Welcome to week 2 of our Sugar Cookie Workshop! Today we’re talking about frosting your sugar cookies with some royal icing tips and tricks.
Looking for the entire Sugar Cookie Workshop? Week 1 is how to bake the best sugar cookies, week 3 dives into cookie design tips, and week 4 will teach you what to do with those cookie masterpieces – how to best give them as gifts or sell them for your own cookie business!
I like to use royal icing on my sugar cookies because it looks good and tastes great! I love that it is nice and smooth and dries hard, so I can stack them and bag them for gifts or for selling them. There are many different royal icing recipes and techniques, but I’m going to share what works for me!
Recipe for Royal Icing
- 1 cup water
- 6 Tbsp. meringue powder
- 1 tsp. vanilla extract (use clear vanilla if you want white icing)
- 1/2 tsp. lemon extract
- 2 lb. bag of powdered sugar
- Mix the water and meringue powder in your mixer until it is incorporated and slightly foamy.
- Add the extracts and mix.
- Add the whole bag of powdered sugar and mix on low until it is all incorporated, then switch to high speed for a few minutes until it becomes fairly stiff.
For different types of cookie decorating techniques, you need different consistencies of icing.
- For piping words and details, you want to stick with the stiff consistency that I showed you above.
- For other decorating details, you need to thin it out a little by adding more water, 1 teaspoon at a time.

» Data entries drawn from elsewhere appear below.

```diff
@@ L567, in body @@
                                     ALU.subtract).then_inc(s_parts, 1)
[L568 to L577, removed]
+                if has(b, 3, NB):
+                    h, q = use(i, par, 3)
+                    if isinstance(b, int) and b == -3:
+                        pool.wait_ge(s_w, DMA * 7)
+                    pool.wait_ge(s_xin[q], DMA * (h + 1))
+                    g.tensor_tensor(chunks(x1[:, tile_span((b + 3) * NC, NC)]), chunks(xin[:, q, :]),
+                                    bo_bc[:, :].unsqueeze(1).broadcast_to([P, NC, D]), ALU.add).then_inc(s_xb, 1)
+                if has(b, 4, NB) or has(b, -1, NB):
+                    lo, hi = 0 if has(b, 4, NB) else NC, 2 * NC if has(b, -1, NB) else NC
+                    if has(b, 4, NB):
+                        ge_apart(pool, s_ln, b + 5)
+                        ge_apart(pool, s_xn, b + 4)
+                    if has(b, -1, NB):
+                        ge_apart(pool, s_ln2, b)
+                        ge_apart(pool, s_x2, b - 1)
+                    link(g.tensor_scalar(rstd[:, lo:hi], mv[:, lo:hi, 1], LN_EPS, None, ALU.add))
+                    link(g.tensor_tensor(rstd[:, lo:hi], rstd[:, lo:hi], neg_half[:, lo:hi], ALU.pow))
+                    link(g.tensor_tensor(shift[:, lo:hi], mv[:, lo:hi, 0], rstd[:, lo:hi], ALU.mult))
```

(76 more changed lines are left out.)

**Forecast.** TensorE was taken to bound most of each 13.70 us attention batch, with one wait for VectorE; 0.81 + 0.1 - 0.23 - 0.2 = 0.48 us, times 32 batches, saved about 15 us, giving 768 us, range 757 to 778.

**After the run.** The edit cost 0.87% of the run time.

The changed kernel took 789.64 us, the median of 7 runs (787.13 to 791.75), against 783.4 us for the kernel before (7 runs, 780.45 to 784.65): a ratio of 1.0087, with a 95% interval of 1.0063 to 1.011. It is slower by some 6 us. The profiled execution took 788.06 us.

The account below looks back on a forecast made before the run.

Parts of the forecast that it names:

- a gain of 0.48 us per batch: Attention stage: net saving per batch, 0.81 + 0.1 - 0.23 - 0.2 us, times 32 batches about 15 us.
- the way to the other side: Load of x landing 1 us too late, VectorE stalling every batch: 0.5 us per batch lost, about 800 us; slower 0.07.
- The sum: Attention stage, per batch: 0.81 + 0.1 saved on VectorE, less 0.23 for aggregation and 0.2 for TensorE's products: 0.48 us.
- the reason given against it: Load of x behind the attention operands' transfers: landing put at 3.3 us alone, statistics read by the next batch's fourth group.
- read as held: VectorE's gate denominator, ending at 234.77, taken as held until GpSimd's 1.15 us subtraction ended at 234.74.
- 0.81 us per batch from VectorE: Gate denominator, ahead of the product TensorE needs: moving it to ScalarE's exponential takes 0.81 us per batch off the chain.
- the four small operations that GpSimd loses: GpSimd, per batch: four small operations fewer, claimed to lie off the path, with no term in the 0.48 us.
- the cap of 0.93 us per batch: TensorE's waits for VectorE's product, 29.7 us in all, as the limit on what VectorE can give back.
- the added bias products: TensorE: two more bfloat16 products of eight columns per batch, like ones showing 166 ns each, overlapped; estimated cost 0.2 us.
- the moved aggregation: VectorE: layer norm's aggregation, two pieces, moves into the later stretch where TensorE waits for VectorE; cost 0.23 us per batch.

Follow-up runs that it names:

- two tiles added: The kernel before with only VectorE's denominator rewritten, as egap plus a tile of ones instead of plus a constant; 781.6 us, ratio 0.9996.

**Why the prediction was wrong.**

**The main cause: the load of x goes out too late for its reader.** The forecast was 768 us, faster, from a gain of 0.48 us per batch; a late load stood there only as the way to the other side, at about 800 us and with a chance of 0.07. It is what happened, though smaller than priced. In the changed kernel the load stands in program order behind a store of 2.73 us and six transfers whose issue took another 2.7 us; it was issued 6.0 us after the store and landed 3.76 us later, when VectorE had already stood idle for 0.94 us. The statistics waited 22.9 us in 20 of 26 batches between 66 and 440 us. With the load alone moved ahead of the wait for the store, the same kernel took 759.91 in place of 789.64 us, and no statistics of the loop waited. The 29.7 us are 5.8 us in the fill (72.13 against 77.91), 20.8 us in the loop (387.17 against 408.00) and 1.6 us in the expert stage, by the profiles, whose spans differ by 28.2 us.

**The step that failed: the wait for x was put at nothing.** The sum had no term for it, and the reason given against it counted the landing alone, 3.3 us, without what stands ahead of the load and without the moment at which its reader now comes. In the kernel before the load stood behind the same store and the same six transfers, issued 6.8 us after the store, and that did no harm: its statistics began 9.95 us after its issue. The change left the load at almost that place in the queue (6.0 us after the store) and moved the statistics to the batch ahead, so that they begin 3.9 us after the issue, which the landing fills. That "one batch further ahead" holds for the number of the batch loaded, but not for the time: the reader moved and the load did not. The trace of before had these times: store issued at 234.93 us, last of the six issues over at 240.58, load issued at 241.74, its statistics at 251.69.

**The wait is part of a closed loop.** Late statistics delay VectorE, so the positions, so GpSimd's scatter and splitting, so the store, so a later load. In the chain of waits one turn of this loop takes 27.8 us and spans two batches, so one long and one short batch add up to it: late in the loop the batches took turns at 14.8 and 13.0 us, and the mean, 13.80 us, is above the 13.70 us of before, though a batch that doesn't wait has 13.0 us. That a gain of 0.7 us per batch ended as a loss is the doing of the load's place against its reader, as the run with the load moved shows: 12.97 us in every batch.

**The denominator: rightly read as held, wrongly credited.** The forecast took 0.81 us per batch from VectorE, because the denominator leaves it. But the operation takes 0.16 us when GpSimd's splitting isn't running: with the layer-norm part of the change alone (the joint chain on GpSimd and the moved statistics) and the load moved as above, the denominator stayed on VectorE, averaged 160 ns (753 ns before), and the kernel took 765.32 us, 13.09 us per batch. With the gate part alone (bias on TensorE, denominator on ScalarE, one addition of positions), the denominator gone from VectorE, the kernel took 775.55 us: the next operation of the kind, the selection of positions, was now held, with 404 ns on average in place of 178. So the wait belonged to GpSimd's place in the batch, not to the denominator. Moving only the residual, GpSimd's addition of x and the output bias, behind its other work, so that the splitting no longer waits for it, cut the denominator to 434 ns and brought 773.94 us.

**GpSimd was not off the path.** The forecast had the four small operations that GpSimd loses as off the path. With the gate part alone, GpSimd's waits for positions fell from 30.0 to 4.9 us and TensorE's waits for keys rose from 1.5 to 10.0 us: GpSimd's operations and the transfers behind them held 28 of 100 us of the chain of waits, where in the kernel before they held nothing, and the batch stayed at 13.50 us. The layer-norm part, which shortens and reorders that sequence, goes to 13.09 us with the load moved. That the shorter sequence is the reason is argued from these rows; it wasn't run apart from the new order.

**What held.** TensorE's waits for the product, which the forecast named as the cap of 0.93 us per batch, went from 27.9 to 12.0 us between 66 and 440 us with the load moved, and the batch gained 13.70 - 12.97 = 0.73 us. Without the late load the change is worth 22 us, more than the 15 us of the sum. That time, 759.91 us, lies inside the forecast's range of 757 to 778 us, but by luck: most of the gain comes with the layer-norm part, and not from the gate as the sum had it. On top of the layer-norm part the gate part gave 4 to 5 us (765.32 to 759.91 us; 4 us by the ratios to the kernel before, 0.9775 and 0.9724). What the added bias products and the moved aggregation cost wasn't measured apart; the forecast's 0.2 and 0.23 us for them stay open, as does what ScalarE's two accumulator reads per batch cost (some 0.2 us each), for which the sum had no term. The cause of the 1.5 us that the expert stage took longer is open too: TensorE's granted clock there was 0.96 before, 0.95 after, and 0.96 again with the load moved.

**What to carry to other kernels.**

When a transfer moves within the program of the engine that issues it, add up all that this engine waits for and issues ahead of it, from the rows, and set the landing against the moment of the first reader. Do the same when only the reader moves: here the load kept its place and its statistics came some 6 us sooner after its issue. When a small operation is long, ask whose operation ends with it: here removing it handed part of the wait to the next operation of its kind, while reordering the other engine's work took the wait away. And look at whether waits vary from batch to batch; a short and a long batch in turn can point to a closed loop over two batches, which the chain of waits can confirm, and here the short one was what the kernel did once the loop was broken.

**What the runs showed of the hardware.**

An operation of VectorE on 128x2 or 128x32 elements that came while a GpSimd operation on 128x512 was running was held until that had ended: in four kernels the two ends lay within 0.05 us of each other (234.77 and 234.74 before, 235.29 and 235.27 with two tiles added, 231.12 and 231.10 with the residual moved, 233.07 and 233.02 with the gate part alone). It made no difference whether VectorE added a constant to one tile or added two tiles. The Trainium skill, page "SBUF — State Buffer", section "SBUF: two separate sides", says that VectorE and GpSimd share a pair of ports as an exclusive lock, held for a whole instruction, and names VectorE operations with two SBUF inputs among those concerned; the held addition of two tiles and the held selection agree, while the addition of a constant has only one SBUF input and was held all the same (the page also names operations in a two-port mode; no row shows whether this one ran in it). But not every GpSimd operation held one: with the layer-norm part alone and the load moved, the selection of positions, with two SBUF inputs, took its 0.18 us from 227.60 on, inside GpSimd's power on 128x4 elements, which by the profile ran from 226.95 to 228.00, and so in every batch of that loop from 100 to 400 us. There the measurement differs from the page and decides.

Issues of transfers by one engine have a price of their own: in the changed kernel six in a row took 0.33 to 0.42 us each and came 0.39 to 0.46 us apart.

- I can explain this best by referring to the frosting as a #4, or #7 or #15. The number refers to how many seconds it takes for the icing to get smooth. To test it, make a blemish in your bowl, and count how long it takes for it to become (essentially) smooth. (The image below illustrates this.) If you’ve thinned it too much, you can add a little more powdered sugar. I will refer to the # of seconds your frosting consistency should be as I walk you through the decorating process below.
COLORING YOUR ICING:
Once you have your icing to the consistency you need, it is time to tint it. I like to use the soft gel paste coloring. I’ve had success with a few different brands, but my favorite is Americolor.
- In another bowl, separate the amount of frosting you want to use from the big bowl you mixed the frosting in.
- Cover your main bowl with a damp dishtowel or it will dry out really quickly and set it aside.
- The trick to getting the perfect color is to think very conservatively – it is easier to add more color if you need it than it is to add more frosting if you need to tone the color down. Start by getting a little gel paste on a toothpick and then dip the toothpick into the frosting. If you are coloring something red or black, or you know you want the color to be very bold and dark, you can add the coloring drop by drop.
- Be sure to mix it thoroughly! It will end up streaky/marble-y if you don’t and this has happened to me so many times when I’m in a rush. One solid color is prettiest!
THINGS TO CONSIDER:
Bags vs. Bottles: Many decorators use piping bags and tips, but I prefer to use squeezie bottles. They are so easy to work with and they can wash up when you’re done and reused over and over. I think it is cheaper than buying several disposable piping bags every time I decorate cookies.
I have several different types of bottle, and my favorites are the ones that you can attach a decorating tip to. They range from about $0.75 to a few dollars each. The basic bottles are about the equivalent to a size 3/4 decorating tip. They are very useful too!
- Fill the bottles by spooning the icing in, then tapping the bottle on the counter.
- As you prepare the other colors, it is important to cover the top with the little lid, or if you’ve lost them in the disposal (like me), then just put a toothpick in it. Remember how fast royal icing dries out. No one likes a clogged and crusty squeezie bottle.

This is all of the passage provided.